Thuds

Jan. 4th, 2007 03:37 am
ashnistrike: (Default)
[personal profile] ashnistrike
Good New Years and surrounding days hanging out with fellow writers. Thank you [livejournal.com profile] robling_t and Adam. As a result of which:

Project: In the Sight of Justice
Words this weekend: 724
Words Total: 38,354
Scene Finished: Yes!

Pause while I figure out what happens next. This will involve spending time with the Bad Guys' POV (which won't make it into the book proper) until I no longer think of them as Bad Guys.

Project: Ghosts and Simulations
Words Today: 2417
Words Total: 3527
Scene Finished: Scene finished, and first draft finished!

Once I get this into shape, it's another one that can go to Analog. Which is good, because actually selling stories makes it more noticable that I write like a snail. (Actually, I wrote this story in three days, it's just that two of the days were in August. So I write like a predator that lurks patiently in the grass before striking at lightning speed. That sounds better.)

Date: 2007-01-04 12:28 pm (UTC)
From: [identity profile] papersky.livejournal.com
Or maybe you could think of it as writing like a komodo dragon, you bite the story and it takes a while for it to die and fall over to be eaten.

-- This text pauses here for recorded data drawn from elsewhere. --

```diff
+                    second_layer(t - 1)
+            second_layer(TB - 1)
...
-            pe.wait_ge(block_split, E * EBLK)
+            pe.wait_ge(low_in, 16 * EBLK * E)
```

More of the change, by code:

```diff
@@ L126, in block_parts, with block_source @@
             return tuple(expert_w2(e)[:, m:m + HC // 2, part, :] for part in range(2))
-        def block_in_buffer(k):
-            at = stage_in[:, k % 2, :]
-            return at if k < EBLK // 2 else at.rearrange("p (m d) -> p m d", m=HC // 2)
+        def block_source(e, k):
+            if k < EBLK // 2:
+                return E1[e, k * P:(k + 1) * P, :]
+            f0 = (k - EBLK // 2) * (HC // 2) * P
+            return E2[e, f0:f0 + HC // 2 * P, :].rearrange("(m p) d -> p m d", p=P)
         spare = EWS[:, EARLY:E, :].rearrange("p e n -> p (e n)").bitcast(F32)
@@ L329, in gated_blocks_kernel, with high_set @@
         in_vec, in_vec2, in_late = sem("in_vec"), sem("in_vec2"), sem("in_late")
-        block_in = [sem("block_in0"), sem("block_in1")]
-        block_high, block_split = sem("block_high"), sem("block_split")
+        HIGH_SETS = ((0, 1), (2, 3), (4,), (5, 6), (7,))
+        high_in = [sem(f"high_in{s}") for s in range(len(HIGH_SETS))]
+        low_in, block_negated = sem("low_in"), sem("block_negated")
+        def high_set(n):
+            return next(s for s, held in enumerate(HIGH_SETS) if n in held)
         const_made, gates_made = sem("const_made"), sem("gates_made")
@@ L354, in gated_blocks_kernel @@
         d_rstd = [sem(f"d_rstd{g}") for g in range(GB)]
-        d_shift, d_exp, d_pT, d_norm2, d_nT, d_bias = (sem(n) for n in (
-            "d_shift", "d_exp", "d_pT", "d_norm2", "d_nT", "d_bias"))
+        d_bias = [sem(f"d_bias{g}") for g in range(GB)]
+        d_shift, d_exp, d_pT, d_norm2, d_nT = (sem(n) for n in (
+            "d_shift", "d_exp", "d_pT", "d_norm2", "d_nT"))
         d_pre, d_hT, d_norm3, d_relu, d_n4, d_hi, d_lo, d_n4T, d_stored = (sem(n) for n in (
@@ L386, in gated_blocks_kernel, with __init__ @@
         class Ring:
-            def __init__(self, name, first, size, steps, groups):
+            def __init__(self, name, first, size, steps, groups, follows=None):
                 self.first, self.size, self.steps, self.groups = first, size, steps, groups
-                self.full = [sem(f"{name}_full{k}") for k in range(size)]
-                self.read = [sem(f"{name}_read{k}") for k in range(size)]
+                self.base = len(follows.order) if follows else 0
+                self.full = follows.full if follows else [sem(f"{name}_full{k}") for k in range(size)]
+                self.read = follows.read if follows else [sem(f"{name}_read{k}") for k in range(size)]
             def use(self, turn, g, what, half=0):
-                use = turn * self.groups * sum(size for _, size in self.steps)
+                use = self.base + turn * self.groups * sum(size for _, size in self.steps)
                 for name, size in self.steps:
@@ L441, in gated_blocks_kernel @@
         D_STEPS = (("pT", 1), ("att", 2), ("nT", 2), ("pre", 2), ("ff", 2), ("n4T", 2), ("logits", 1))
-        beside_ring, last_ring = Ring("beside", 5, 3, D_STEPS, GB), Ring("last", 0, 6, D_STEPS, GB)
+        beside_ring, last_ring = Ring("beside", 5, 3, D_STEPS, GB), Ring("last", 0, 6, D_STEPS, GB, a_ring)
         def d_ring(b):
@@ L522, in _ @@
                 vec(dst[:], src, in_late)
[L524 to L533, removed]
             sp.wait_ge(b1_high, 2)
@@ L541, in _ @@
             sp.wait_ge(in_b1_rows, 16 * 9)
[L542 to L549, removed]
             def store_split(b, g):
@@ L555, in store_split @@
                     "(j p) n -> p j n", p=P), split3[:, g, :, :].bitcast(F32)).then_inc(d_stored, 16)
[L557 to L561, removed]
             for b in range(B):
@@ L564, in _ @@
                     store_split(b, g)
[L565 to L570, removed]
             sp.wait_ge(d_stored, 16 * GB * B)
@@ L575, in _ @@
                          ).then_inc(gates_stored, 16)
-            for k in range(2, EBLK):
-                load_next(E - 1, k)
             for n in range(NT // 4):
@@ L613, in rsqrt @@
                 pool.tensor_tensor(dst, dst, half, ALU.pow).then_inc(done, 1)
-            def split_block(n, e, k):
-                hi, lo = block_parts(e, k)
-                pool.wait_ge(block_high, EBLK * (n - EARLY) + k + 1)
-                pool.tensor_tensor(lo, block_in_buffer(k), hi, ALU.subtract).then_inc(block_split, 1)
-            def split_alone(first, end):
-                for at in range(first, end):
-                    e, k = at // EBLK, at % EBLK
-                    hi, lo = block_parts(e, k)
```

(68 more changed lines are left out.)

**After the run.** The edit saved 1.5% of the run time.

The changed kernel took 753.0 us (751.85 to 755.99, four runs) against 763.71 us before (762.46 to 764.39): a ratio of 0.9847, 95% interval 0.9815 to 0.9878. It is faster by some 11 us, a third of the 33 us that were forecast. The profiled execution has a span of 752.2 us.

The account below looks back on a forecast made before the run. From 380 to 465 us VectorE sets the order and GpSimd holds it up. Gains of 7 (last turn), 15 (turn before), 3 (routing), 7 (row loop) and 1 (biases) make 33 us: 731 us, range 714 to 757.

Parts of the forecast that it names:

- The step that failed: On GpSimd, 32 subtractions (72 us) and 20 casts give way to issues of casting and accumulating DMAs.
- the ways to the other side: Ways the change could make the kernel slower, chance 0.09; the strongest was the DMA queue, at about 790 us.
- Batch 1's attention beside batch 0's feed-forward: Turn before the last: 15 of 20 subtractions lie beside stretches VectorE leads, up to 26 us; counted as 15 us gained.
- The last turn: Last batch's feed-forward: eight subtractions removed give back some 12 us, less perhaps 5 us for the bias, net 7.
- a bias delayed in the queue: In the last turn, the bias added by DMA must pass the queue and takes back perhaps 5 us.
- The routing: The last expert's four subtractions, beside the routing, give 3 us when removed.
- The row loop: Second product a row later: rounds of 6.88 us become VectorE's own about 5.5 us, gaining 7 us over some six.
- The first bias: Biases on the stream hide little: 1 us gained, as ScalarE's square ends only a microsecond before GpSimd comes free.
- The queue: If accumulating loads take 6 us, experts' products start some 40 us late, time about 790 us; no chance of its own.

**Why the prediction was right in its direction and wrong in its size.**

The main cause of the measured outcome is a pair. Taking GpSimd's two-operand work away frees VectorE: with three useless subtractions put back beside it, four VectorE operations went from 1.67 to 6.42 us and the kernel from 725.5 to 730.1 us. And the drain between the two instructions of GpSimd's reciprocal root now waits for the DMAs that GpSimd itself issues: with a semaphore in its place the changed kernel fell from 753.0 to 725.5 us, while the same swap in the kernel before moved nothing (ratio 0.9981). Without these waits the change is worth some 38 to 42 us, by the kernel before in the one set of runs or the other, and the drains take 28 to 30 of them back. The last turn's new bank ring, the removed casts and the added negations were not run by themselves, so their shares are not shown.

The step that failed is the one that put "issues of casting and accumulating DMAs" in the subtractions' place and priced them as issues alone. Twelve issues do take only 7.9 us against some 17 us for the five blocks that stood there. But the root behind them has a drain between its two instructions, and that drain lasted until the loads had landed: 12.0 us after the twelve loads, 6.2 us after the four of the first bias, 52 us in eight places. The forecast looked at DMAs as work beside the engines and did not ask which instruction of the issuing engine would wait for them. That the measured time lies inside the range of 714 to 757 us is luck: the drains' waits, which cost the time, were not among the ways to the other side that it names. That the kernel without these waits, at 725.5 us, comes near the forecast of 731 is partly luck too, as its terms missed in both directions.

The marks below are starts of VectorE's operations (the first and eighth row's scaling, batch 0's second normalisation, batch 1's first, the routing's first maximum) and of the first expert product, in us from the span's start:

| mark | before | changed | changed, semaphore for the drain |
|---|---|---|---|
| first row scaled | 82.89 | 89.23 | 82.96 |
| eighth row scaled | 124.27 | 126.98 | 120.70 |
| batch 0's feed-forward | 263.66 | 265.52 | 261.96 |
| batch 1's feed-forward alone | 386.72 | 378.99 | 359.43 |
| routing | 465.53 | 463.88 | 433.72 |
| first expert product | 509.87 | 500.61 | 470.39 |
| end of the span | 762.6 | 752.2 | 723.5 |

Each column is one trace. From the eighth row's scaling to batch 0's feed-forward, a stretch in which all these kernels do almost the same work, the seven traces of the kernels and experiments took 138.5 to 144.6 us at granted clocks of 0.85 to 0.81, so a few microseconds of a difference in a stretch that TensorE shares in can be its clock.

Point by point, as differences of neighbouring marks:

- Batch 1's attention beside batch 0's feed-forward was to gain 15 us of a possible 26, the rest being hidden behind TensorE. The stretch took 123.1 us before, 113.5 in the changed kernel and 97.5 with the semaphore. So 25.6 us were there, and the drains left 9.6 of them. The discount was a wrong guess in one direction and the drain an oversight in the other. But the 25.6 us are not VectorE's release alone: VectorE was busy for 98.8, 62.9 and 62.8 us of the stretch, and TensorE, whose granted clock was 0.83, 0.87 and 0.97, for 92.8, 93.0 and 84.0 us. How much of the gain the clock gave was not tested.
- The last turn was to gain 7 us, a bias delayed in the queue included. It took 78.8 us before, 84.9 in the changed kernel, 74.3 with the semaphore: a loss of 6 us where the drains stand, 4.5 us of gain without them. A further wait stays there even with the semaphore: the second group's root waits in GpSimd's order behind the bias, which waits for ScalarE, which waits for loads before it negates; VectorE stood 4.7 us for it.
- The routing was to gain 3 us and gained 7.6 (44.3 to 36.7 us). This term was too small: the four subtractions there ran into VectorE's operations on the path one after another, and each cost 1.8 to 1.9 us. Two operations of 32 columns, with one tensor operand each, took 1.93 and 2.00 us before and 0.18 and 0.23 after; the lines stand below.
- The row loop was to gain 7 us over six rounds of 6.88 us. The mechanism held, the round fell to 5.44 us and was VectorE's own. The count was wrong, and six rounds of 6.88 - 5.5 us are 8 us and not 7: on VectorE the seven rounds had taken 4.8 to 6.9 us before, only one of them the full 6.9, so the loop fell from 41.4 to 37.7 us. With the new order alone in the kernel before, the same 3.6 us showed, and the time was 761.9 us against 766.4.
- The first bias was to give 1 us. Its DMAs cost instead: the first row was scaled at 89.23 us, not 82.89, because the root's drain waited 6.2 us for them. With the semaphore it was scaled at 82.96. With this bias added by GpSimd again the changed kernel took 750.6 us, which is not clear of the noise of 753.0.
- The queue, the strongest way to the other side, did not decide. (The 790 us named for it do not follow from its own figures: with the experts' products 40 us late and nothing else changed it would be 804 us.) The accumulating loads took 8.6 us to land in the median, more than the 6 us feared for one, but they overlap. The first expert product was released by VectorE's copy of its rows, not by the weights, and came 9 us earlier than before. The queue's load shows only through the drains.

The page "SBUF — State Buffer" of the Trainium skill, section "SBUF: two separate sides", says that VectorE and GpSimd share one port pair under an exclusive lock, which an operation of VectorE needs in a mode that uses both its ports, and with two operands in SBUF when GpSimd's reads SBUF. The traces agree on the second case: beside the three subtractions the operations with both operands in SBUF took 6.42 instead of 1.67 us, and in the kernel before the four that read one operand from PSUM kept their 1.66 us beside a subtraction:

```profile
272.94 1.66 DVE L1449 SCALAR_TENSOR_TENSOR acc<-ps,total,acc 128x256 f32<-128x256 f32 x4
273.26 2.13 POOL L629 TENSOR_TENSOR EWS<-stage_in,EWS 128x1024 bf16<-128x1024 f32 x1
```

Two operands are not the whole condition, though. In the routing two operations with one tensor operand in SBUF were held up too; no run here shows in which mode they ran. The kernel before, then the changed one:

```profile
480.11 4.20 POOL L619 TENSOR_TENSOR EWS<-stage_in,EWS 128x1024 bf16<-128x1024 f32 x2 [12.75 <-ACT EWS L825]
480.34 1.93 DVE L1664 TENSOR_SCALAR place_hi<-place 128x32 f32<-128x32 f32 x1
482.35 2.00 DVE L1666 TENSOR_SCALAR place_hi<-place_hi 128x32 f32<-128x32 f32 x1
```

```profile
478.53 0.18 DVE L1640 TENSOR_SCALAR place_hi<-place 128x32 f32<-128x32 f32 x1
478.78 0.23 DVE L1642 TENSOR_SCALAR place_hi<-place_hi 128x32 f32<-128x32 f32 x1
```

I also write in bursts. It is non-ideal, and I wish I didn't, but I have to admit that I do, and to do things to make them more likely.

Date: 2007-01-06 02:01 am (UTC)
From: [identity profile] ashnistrike.livejournal.com
By which time it smells really awful?

My major problem is that I have two jobs, and at the moment writing fiction is the one without deadlines. So when I trick myself into writing, I usually have to channel it towards psychology articles. Fiction is most likely to happen either between semesters (like right now), or when I've got a looming deadline on a psych project and really shouldn't be doing anything else.

Ghosts and Simulations, incidentally, is the story that was originally inspired by our discussion of mummy-colored dye. Of course, at this point, it contains neither mummies nor Victorians.

Date: 2007-01-04 07:34 pm (UTC)
From: [identity profile] ashnistrike.livejournal.com
A book and a short story, respectively. Psych articles don't grow nearly so linearly.

Date: 2007-01-06 01:21 am (UTC)
ext_3690: Ianto Jones says, "Won't somebody please think of the children?!?" (Default)
From: [identity profile] robling-t.livejournal.com
This will involve spending time with the Bad Guys' POV (which won't make it into the book proper) until I no longer think of them as Bad Guys.


Interesting approach, I'll have to try that. ;)

Date: 2007-01-06 01:31 am (UTC)
From: [identity profile] ashnistrike.livejournal.com
How else would I know what they're going to do next?

I got your chapter and will hopefully have a chance to take a look at it this weekend.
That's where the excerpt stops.